New fare revenue could help. Debt service costs and lease payments take up about 30% of the MBTA’s revenues and it has $5.2 billion of outstanding debt. It will pay $445.2 million and $482.5 million in debt service and lease payments in fiscal 2010 and fiscal 2011, respectively.

Debt service costs on the outstanding senior sales-tax bonds are $181.4 million for this fiscal year, with that amount increasing to $336.6 million by fiscal 2017, dipping below $300 million in fiscal 2020 and fiscal 2021, and reaching $337.9 million in fiscal 2022, according to the POS.

“Growth in expenditures related to new labor contracts and growing maintenance costs are placing additional pressure on operations and have resulted in an operating deficit, which the authority is financing with draws on cash reserves, restructuring of debt, expenditure reductions and fare increases,” Moody’s said.

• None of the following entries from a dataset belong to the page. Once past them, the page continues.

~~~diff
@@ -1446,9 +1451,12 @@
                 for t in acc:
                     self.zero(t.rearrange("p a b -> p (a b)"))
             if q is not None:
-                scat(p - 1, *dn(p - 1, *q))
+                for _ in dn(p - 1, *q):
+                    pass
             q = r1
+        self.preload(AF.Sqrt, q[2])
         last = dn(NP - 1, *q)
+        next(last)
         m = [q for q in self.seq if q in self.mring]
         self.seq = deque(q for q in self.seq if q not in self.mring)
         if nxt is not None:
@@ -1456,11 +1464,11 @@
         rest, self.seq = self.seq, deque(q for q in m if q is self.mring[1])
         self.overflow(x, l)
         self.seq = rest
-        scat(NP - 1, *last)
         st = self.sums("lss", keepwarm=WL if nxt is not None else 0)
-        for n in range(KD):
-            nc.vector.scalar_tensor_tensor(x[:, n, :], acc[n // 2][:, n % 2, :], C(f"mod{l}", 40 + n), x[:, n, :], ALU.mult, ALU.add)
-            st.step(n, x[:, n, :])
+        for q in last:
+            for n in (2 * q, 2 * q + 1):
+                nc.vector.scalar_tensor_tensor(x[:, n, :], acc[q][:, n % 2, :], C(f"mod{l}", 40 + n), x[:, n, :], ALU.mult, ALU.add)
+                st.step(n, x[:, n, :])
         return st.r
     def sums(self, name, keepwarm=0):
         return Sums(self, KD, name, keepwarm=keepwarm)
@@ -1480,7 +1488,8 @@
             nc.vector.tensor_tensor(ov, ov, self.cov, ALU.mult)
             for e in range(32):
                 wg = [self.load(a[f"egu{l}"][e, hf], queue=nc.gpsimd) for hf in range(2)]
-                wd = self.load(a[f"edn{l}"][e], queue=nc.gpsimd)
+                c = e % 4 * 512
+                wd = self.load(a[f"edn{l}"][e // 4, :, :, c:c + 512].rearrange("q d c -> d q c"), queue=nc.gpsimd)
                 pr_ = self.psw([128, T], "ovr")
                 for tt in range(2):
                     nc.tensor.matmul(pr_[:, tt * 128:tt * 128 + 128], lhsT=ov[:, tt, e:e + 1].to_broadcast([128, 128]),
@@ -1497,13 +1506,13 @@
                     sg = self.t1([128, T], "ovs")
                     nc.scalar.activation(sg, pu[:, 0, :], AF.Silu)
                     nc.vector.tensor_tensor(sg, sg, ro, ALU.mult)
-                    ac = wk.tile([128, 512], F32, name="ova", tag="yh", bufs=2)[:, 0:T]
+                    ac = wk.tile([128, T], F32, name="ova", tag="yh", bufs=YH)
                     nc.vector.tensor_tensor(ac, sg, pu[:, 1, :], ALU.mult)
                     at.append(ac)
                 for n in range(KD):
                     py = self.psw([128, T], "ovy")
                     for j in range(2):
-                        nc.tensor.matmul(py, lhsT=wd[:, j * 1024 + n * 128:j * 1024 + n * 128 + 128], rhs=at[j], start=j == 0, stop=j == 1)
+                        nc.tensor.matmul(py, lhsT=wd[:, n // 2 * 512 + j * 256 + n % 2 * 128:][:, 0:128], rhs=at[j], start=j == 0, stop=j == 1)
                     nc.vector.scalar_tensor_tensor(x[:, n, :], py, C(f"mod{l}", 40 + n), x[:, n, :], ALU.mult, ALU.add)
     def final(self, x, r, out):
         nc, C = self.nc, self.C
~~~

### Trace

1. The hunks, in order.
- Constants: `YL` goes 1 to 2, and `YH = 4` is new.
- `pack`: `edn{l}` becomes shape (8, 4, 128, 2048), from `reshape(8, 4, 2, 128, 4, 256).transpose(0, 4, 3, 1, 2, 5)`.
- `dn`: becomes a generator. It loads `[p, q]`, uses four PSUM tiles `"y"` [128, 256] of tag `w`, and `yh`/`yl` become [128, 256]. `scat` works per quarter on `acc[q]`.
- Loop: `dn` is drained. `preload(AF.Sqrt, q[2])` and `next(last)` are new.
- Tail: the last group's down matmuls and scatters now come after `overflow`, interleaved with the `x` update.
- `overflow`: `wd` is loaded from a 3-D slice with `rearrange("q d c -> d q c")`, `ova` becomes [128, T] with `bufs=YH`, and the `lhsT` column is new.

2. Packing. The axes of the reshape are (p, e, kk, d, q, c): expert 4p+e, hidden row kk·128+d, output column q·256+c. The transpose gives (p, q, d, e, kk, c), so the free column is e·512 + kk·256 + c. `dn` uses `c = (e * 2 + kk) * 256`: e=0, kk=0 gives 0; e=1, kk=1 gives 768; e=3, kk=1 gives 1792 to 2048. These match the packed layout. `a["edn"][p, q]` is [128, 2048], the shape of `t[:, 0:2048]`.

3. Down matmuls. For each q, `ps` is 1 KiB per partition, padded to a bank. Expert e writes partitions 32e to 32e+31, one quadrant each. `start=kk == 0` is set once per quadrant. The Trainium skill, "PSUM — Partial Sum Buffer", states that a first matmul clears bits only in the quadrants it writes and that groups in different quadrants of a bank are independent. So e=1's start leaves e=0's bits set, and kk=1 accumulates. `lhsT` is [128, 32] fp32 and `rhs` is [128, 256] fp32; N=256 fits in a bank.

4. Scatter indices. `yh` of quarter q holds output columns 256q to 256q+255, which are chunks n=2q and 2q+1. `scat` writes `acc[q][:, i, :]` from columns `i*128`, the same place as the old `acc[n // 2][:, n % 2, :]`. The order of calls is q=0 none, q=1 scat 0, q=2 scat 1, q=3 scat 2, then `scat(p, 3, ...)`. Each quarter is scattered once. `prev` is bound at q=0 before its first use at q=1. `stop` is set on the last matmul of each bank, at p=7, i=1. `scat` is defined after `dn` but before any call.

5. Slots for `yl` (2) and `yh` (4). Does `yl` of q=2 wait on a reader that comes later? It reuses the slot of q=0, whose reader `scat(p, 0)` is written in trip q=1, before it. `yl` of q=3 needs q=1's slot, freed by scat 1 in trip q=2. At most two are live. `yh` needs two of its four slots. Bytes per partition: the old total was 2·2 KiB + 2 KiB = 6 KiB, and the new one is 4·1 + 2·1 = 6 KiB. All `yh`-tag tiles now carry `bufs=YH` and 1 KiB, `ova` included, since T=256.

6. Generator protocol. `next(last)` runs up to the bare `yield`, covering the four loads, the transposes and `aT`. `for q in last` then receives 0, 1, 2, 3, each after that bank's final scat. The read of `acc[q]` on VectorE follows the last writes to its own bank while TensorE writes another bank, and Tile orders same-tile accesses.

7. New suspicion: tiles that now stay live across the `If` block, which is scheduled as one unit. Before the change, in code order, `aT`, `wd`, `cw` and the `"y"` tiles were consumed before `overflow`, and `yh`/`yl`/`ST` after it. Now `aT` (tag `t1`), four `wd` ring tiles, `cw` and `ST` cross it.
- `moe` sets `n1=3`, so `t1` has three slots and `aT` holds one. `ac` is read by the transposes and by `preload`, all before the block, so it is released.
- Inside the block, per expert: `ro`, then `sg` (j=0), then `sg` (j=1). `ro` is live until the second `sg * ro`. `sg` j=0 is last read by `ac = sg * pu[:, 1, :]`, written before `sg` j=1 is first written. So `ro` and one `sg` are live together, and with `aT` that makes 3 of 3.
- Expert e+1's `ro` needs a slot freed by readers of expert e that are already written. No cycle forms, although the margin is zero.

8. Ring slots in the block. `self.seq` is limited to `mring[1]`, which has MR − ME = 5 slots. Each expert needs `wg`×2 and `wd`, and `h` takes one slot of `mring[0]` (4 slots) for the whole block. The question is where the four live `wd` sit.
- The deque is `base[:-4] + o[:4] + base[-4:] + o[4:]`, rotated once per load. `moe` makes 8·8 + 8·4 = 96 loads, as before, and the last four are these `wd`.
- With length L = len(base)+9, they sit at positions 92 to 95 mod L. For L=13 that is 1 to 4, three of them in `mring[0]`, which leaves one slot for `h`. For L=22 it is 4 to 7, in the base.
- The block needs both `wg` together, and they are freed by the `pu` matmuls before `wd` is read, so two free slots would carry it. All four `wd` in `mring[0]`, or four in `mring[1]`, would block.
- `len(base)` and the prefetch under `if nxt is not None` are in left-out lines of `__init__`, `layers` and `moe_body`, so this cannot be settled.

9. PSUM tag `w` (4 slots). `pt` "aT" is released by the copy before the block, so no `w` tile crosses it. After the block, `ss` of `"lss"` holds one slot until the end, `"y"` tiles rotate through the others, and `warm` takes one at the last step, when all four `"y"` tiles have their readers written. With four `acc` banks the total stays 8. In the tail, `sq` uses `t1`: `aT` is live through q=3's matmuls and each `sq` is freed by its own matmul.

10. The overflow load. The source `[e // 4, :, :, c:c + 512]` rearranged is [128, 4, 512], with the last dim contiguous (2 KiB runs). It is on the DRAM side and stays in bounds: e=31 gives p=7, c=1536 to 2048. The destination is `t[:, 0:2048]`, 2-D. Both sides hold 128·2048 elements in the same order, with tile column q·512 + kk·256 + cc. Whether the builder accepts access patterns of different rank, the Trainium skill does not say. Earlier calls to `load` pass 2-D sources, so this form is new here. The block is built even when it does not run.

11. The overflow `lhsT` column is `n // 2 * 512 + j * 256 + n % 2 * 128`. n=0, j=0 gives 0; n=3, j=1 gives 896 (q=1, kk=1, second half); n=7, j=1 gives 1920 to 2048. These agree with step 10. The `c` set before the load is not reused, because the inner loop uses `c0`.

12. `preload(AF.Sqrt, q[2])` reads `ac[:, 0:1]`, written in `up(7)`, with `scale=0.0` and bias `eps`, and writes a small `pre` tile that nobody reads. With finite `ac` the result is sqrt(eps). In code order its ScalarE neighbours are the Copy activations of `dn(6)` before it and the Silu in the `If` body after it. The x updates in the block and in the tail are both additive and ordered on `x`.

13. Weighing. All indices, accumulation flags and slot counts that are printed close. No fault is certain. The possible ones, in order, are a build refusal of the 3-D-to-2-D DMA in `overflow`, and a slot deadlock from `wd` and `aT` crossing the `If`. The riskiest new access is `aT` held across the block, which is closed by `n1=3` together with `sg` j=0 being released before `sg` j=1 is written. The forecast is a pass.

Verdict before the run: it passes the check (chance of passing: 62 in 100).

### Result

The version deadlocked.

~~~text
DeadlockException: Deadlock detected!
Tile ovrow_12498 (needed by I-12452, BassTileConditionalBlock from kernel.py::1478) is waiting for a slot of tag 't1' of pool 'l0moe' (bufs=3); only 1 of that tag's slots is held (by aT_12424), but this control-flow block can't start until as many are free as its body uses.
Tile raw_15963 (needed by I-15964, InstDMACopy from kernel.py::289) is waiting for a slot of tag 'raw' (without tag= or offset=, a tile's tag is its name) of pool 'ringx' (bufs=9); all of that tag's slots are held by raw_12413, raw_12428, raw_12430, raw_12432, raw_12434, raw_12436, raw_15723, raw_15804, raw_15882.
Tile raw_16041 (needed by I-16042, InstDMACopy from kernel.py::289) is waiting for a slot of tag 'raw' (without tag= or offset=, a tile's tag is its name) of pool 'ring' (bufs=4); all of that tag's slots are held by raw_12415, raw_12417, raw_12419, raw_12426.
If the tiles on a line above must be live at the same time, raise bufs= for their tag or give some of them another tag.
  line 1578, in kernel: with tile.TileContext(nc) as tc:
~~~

While the MBTA has fiscal challenges, sales tax and assessment revenues flow straight to debt service costs before going towards other operating expenses, insulating the outstanding debt from other operating needs.

“We base the rating on the bond structure supporting the bonds and debt-service coverage safeguards and not on the financial position, nor the operation, of the authority,” Standard & Poor’s said.

Moody’s calculates annual debt service coverage at 2.05 times, on average, over the next 10 years and increasing thereafter.

The MBTA serves an average of 1.2 million passenger trips per day on its commuter rails, bus lines, trollies, and the Boston subway. It is the oldest mass transit system in the country.